The Holy Family—so easy to marvel at and honor, so difficult to think of imitating. On the face of it, the family life of Jesus, Mary, ad Joseph seems too utterly unique to take as a odel for our flawed efforts at being parents and children. The virginal conception and divinity of the Child are enough to render the holy family apparently inimitable. And who anong us an hope for guidance in major decisions by way of angelic messages in dreams? And yet, I submit, this Sunday’s Scriptures do offer ways for us to relate the life of Jesus, Mary, and Joseph to our own.
When we think of Mary, Joseph, and the child Jesus in splendid, nuclear isolation, we forget two things. First, no family in first-century Palestine lived disconnected from their network of relatives. Second, and more important, their family life was lived as part of the larger family life of Israel’s covenant life with God.

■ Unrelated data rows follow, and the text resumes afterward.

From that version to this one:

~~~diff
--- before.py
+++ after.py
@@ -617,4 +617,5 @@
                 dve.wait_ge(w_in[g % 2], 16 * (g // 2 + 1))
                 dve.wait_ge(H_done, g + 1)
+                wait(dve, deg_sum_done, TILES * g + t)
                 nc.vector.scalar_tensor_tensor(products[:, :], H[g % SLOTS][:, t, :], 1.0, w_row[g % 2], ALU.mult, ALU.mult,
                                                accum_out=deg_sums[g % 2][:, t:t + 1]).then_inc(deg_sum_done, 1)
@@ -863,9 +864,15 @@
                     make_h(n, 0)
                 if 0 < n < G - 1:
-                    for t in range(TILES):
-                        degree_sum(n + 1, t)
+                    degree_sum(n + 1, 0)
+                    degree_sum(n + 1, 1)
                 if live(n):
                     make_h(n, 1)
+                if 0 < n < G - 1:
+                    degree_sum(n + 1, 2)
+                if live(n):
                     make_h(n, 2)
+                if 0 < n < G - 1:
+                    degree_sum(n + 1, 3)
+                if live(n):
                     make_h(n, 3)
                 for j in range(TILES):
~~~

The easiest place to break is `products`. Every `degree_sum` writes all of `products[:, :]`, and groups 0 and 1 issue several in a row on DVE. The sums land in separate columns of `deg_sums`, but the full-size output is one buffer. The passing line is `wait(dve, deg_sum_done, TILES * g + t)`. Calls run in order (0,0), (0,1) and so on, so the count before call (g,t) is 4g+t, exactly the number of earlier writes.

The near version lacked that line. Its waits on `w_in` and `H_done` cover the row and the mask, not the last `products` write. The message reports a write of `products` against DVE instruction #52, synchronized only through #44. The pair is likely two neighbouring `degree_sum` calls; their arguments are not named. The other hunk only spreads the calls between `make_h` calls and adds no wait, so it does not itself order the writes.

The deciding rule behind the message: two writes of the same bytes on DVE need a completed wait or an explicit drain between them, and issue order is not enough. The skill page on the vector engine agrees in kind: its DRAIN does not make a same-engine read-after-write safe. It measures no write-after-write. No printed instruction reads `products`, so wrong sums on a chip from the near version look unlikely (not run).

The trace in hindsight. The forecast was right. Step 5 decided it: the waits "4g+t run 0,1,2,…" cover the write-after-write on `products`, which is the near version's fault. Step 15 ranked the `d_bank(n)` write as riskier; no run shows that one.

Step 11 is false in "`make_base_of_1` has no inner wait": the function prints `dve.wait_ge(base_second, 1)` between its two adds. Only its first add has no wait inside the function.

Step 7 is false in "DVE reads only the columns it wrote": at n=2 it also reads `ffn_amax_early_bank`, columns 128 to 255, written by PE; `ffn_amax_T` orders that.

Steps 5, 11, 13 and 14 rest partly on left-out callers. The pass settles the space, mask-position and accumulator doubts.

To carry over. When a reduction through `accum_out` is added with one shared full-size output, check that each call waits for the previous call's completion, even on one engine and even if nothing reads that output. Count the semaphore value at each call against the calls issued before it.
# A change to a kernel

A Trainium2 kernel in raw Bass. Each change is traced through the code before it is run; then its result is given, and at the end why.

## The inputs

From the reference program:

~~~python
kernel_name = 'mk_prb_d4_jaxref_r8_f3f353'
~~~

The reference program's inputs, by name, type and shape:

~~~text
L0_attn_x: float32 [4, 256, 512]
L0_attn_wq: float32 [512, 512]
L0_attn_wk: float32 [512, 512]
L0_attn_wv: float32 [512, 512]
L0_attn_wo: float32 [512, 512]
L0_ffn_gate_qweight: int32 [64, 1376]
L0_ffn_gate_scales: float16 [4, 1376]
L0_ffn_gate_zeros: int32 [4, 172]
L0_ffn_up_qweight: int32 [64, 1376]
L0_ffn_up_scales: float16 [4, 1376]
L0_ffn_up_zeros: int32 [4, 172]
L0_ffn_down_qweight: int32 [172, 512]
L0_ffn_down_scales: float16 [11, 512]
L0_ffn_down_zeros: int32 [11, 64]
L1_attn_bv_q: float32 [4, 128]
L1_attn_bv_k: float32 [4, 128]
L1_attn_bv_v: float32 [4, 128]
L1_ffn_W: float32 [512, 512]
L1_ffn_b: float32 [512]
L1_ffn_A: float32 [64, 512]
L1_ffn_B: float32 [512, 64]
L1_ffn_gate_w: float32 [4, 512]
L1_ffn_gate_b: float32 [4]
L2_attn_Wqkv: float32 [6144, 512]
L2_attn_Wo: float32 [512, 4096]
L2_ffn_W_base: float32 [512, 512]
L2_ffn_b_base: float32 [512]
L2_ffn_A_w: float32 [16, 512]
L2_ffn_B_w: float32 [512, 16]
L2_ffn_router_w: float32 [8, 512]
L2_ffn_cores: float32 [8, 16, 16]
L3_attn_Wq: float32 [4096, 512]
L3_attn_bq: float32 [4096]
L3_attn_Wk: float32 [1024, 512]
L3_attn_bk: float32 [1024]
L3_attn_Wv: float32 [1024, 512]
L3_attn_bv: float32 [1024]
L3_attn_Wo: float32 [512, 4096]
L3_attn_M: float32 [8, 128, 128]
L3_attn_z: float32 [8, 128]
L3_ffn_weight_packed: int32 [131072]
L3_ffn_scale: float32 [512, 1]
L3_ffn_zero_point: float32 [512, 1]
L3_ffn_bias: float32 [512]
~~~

The passage from Sirach demonstrates the way Israelite family life was considered an expression of covenant life. Each statement Sirach makes about living the parent-child relationships refers to what those relationships mean about one’s relationship with God. Indeed those relationships are described in liturgical terms. For example, “He who honors his father is gladdened by children, and when he prays he is heard” Or again, “He obeys the Lord who brings comfort to his mother.”
When Paul speaks of right relationships in Christian community and family life, he draws upon that same sense that these human relationships derive from that larger covenant relationship. “As the Lord has forgiven you, so must you also do” “And let the peace of Christ control your hearts, the peace into which you were also called in our body.” That peace is the shalom of the covenant life lived faithfully and fully. It takes the whole covenant community to be a family. As we honor the Holy Family today, we can take their unique experience as a reminder of the covenant life with God in which all of our families can find encouragement. Just as Mary, Joseph and Jesus were not a family on their own, neither are we.